I agree that an object passing over the pole would experience the Coriolis effect, but I don't think the article implies that it wouldn't. It should be possible to explain clearly the Coriolis effect to a layman, which the article previously failed to do. I had a stab, and may not have fully succeeded but the way that Wikipedia works is that somebody should now be able to make it even clearer. If you want to make the point about proportionality to speed, you merely need to say that if the missile travelled faster from the North Pole, the point at the equator would have moved less by the time the missile was due to arrive. I suppose it is handwavy, but it is closer to an understandable explanation, which is what we are all trying to achieve. Having had a go, I will now bow out from the article. Good luck JMcC 23:24, 27 October 2005 (UTC)

I will have a go, but not tonight. William M. Connolley 19:26, 28 October 2005 (UTC).

I've now done a first stab at my promised revamp. Firstly, the new section was called "simple examples" but was clearly an attempt at a simple *explanation* so I've renamed it. Second, I needed to refer to the formula, so I moved that up. Formula first, *explaining* it next. Third, there are (as I've now written) 2 explanations: the one everyone actually using the CE uses; and the one people who don't use it seem to desire. I've separated the two cleanly. William M. Connolley 17:16, 11 November 2005 (UTC).

Coriolis frequency

I redirected coriolis acceleration and coriolis parameter here, as they are talked about in the article. I made a redirect for coriolis frequency as well, but I'm not sure the article is talking about the same thing as this article. Is the equation just in a different form? If it's not the same thing, it would be great if someone could mention the actual coriolis frequency in this article or its own article, if necessary. Thanks, Kjkolb 09:15, 25 November 2005 (UTC)

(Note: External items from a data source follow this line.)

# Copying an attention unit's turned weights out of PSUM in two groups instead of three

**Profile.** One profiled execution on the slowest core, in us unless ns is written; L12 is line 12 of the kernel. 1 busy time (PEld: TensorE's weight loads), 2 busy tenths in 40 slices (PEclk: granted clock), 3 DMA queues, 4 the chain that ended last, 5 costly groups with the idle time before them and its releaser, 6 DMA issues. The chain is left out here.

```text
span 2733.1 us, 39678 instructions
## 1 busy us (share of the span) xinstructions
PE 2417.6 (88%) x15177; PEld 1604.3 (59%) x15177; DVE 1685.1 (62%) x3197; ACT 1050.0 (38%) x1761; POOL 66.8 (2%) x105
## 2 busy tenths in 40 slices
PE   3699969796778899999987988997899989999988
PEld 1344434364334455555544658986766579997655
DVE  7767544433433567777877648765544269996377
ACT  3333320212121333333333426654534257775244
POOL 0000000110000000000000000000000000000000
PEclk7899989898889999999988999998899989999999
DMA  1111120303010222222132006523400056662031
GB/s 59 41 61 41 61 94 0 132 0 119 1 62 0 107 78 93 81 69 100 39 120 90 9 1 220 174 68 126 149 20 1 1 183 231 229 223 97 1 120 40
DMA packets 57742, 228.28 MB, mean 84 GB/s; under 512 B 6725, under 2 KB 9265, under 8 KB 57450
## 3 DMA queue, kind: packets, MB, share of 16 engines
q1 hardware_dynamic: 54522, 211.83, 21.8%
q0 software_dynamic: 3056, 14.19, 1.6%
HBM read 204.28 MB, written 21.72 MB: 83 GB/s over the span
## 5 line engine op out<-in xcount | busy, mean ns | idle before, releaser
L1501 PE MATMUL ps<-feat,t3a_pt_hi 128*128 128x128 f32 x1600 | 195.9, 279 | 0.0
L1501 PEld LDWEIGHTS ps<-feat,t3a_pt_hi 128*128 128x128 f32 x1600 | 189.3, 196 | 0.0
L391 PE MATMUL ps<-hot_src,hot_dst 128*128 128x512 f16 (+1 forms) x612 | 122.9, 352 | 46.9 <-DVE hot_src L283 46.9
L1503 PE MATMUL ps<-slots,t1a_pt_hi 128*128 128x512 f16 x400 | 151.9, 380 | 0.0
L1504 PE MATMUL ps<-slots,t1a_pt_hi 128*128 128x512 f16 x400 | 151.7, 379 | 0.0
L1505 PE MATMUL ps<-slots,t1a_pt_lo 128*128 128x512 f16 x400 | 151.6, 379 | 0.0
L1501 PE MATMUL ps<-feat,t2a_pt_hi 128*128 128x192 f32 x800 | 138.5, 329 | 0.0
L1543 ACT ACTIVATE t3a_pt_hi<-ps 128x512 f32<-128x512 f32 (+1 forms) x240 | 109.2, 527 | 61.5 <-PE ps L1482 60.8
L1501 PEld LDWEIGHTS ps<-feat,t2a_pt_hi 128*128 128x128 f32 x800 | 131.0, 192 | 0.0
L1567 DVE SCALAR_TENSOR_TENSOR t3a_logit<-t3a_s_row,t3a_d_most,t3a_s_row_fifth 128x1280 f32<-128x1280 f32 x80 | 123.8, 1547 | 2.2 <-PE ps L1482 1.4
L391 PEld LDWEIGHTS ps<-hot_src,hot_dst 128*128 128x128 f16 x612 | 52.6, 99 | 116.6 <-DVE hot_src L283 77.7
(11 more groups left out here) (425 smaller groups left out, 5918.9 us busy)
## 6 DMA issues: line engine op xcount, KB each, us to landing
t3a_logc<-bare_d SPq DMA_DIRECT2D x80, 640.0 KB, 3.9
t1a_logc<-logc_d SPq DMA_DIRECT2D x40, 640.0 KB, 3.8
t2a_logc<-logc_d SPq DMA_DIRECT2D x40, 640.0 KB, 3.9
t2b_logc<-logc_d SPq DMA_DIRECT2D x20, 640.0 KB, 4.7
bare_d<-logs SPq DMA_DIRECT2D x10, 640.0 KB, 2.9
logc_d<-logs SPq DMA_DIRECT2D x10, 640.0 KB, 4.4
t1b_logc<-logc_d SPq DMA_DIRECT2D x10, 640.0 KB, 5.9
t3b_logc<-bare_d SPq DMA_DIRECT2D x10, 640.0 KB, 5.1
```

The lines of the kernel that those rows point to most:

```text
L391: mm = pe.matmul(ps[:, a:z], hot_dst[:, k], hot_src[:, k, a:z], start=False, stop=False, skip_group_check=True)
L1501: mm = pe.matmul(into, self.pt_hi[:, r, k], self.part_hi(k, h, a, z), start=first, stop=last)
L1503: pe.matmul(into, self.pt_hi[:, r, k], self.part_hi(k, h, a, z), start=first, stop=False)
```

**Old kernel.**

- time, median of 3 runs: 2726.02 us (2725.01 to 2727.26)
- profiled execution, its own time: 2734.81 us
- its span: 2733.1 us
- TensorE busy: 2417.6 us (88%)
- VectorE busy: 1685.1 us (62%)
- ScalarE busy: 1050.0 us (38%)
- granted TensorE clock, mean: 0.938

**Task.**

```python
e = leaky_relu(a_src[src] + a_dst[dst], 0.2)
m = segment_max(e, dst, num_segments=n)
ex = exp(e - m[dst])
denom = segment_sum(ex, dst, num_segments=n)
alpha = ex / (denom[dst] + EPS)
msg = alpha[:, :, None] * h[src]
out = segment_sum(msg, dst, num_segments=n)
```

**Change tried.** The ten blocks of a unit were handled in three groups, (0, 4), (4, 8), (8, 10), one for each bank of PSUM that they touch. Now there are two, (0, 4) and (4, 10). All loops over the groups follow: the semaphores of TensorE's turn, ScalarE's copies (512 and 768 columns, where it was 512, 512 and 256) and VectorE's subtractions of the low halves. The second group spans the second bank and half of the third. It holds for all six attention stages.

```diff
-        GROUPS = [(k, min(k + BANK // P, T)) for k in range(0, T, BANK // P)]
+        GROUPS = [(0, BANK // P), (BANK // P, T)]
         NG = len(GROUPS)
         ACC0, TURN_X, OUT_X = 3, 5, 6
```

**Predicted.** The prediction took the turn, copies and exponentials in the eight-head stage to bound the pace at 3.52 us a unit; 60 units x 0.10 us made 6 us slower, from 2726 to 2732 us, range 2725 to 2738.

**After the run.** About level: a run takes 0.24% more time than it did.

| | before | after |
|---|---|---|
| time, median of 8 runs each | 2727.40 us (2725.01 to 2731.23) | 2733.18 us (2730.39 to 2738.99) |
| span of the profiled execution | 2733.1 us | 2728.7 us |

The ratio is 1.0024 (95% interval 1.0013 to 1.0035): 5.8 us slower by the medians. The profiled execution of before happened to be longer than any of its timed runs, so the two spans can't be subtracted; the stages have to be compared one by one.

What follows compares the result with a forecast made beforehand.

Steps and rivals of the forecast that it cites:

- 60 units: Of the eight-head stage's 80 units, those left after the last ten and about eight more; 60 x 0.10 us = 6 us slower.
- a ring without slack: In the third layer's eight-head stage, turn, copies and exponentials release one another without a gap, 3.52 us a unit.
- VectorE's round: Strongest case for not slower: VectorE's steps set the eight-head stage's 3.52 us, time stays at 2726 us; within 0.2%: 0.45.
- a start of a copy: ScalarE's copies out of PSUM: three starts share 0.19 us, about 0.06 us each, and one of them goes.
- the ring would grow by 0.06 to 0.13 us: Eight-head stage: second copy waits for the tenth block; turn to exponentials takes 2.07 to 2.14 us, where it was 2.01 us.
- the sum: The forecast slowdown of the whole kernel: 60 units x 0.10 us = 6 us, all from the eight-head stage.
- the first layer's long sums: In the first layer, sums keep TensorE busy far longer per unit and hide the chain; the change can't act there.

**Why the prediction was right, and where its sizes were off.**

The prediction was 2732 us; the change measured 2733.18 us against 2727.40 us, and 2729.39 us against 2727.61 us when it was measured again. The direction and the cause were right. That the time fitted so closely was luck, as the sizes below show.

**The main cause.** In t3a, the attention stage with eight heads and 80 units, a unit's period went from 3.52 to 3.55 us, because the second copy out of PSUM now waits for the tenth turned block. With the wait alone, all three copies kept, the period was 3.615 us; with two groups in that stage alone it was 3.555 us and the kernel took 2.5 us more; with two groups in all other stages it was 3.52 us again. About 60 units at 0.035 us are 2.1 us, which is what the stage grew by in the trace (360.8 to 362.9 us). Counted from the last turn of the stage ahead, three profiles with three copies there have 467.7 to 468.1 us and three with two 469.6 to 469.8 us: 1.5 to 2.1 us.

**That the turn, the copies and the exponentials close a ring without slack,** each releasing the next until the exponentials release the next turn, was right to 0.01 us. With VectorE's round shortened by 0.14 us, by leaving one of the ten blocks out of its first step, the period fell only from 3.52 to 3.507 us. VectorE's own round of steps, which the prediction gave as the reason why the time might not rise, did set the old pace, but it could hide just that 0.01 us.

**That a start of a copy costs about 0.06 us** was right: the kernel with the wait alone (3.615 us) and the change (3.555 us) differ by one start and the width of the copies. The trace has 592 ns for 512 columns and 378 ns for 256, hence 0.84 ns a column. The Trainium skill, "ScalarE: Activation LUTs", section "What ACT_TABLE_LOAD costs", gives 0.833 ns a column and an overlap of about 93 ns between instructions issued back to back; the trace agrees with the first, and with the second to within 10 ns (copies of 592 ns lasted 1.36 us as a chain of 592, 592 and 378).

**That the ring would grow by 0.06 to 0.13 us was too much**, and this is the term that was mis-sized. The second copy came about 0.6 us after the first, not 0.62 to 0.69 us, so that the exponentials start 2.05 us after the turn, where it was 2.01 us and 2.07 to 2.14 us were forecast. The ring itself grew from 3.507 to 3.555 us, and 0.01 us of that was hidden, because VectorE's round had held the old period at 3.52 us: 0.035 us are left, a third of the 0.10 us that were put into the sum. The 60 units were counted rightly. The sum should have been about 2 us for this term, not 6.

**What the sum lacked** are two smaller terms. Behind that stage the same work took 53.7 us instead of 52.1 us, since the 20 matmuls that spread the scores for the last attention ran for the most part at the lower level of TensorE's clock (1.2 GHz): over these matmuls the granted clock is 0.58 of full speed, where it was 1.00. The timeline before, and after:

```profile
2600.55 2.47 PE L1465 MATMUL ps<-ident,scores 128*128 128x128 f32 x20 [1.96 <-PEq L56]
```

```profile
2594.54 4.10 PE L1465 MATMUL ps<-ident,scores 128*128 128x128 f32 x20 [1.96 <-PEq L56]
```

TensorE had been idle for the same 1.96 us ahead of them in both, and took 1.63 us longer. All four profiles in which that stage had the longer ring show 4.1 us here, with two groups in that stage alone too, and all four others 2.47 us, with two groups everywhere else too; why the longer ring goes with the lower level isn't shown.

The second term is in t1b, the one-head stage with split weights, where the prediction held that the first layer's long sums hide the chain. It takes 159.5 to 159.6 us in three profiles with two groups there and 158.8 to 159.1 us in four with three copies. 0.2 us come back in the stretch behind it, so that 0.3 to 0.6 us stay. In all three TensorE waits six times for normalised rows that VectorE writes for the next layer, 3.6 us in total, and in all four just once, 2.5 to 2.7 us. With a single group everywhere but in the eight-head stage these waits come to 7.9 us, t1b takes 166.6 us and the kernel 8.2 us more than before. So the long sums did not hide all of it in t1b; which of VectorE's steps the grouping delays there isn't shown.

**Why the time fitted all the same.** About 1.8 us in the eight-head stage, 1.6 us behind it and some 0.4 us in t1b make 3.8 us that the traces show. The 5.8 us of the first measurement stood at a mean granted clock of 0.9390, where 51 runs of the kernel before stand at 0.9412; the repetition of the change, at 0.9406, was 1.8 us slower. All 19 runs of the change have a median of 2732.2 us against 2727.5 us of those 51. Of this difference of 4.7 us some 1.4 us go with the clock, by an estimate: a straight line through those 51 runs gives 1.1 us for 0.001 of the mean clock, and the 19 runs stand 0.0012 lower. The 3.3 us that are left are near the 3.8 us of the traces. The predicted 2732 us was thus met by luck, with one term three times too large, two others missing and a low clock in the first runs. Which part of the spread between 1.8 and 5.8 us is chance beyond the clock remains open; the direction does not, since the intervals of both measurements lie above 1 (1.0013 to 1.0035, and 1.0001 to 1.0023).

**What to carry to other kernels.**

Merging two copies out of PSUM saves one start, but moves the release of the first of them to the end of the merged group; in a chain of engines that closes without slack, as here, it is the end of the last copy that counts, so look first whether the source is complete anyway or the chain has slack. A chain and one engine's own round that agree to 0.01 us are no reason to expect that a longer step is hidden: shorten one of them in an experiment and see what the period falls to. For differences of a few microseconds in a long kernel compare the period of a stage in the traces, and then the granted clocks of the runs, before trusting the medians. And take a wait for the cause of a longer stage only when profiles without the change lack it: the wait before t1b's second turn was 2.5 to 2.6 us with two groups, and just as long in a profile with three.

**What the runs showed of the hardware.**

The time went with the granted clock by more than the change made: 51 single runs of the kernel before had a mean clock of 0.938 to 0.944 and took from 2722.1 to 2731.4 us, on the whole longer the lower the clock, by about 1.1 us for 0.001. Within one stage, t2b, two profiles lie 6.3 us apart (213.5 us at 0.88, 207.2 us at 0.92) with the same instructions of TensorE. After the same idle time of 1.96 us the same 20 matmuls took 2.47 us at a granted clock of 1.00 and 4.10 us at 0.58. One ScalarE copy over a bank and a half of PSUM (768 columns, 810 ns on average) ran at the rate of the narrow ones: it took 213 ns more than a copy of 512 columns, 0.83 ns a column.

Interesting... the scienceworld page bit is essentially done in the inertial circles section. v^2/r=2.omega.v == v = 2.omega.r, which is the same as the sections r = v/f, if you understand f=2.omega(.sin latitude). The formula is more interesting on the sfc of a planet (or other spheroid) cos you get f rather than 2.omega. Puzzle: why little-omega = 2 big-omega? William M. Connolley 10:35, 25 November 2005 (UTC).

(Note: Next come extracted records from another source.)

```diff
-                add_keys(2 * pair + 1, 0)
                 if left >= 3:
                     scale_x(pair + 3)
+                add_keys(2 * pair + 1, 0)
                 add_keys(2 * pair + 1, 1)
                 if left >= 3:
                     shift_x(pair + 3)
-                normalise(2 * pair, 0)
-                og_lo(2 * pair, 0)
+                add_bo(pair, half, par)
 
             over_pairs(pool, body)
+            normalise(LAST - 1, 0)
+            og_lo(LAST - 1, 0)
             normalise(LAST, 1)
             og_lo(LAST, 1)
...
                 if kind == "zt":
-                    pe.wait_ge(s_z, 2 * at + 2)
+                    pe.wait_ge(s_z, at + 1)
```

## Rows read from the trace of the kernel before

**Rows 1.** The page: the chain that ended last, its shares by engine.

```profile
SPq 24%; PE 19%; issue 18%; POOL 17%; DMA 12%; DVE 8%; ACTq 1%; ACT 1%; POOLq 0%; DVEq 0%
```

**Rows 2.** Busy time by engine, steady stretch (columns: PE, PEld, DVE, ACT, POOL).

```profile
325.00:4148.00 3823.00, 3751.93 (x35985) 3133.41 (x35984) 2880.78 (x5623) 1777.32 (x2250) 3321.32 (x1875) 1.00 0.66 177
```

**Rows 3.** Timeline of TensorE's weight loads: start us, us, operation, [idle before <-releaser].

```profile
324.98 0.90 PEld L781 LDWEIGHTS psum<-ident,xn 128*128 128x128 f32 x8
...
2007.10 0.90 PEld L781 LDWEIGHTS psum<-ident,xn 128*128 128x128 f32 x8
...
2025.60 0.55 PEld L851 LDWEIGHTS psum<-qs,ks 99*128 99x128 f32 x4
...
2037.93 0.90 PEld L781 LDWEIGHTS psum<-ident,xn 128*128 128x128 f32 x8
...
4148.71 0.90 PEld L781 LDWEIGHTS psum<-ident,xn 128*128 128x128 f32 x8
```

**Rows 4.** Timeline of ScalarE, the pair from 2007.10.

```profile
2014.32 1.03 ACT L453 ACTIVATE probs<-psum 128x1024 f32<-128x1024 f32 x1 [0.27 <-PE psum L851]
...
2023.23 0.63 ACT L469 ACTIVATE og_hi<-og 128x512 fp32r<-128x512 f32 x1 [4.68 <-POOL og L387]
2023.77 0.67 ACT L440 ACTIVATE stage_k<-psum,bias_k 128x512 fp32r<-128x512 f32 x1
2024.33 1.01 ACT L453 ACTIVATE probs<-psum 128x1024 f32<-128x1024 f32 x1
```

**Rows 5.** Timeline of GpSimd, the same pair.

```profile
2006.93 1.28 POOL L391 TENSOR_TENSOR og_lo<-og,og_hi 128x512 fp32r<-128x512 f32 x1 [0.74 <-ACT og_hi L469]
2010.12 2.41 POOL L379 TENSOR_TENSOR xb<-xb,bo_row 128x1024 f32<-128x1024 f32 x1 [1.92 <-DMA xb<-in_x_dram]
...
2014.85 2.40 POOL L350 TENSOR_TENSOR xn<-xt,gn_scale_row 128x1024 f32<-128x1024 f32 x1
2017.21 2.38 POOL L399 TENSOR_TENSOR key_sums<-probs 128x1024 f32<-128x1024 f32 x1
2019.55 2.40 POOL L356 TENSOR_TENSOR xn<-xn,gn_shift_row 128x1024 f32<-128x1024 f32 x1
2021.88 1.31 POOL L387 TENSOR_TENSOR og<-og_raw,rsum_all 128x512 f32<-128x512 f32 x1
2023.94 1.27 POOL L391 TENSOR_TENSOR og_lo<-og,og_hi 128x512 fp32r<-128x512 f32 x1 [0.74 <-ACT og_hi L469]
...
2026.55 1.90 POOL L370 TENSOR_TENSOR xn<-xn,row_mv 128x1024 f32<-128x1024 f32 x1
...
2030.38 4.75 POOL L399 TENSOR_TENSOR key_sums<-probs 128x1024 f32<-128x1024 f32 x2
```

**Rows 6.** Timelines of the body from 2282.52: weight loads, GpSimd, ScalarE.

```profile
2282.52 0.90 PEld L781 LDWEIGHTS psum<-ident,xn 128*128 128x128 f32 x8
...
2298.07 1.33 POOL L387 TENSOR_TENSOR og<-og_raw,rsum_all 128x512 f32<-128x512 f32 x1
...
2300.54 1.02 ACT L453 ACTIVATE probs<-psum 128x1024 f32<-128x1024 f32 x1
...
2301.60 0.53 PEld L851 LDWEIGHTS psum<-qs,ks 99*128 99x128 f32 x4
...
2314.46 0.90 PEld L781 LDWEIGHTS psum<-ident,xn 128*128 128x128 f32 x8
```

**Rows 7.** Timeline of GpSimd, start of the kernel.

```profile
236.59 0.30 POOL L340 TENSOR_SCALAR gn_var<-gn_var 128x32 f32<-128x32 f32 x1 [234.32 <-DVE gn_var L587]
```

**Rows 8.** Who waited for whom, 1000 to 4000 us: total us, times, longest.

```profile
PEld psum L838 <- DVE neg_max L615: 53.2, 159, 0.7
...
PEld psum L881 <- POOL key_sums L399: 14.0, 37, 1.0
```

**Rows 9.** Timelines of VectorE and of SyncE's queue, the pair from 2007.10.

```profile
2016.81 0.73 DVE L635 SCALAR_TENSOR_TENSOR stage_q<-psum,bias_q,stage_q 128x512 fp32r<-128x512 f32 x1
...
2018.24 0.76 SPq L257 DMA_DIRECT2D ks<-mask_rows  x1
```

==Coriolis Acceleration of a West Bound Body == I moved this question from the beginning, for sanity conservation purposes. (GangofOne)

Using the Physical explanation of Coriolis Acceleration, there would be no acceleration on an East or West Bound Body. However, if you apply omega cross v, you would get an acceleration. Can anyone explain this? (unsigned by 12:09, 10 December 2005 129.92.250.41)

Part of an answer: omega cross v is true, if the explanation leads you to believe otherwise, it is a bad explanation. I believe it was intented to simplified and understandable, but maybe it's not adequate. The "Physical explanation" as writen only discusses north-south motion, but it is misleading, there is a Coriolis force whenever omega cross v is not zero. The way to begin to visualize the answer to think about a nonrotation planet first, and realize that a projectile launched due west does not follow the latitude line, but follows a great circle. Then realize that a rotating planet will cause a projectile to move more northernly from that great circle (in the N. hemisphere, launched due west). Think about it, then ask more, or someone else can chime in. GangofOne 05:09, 11 December 2005 (UTC)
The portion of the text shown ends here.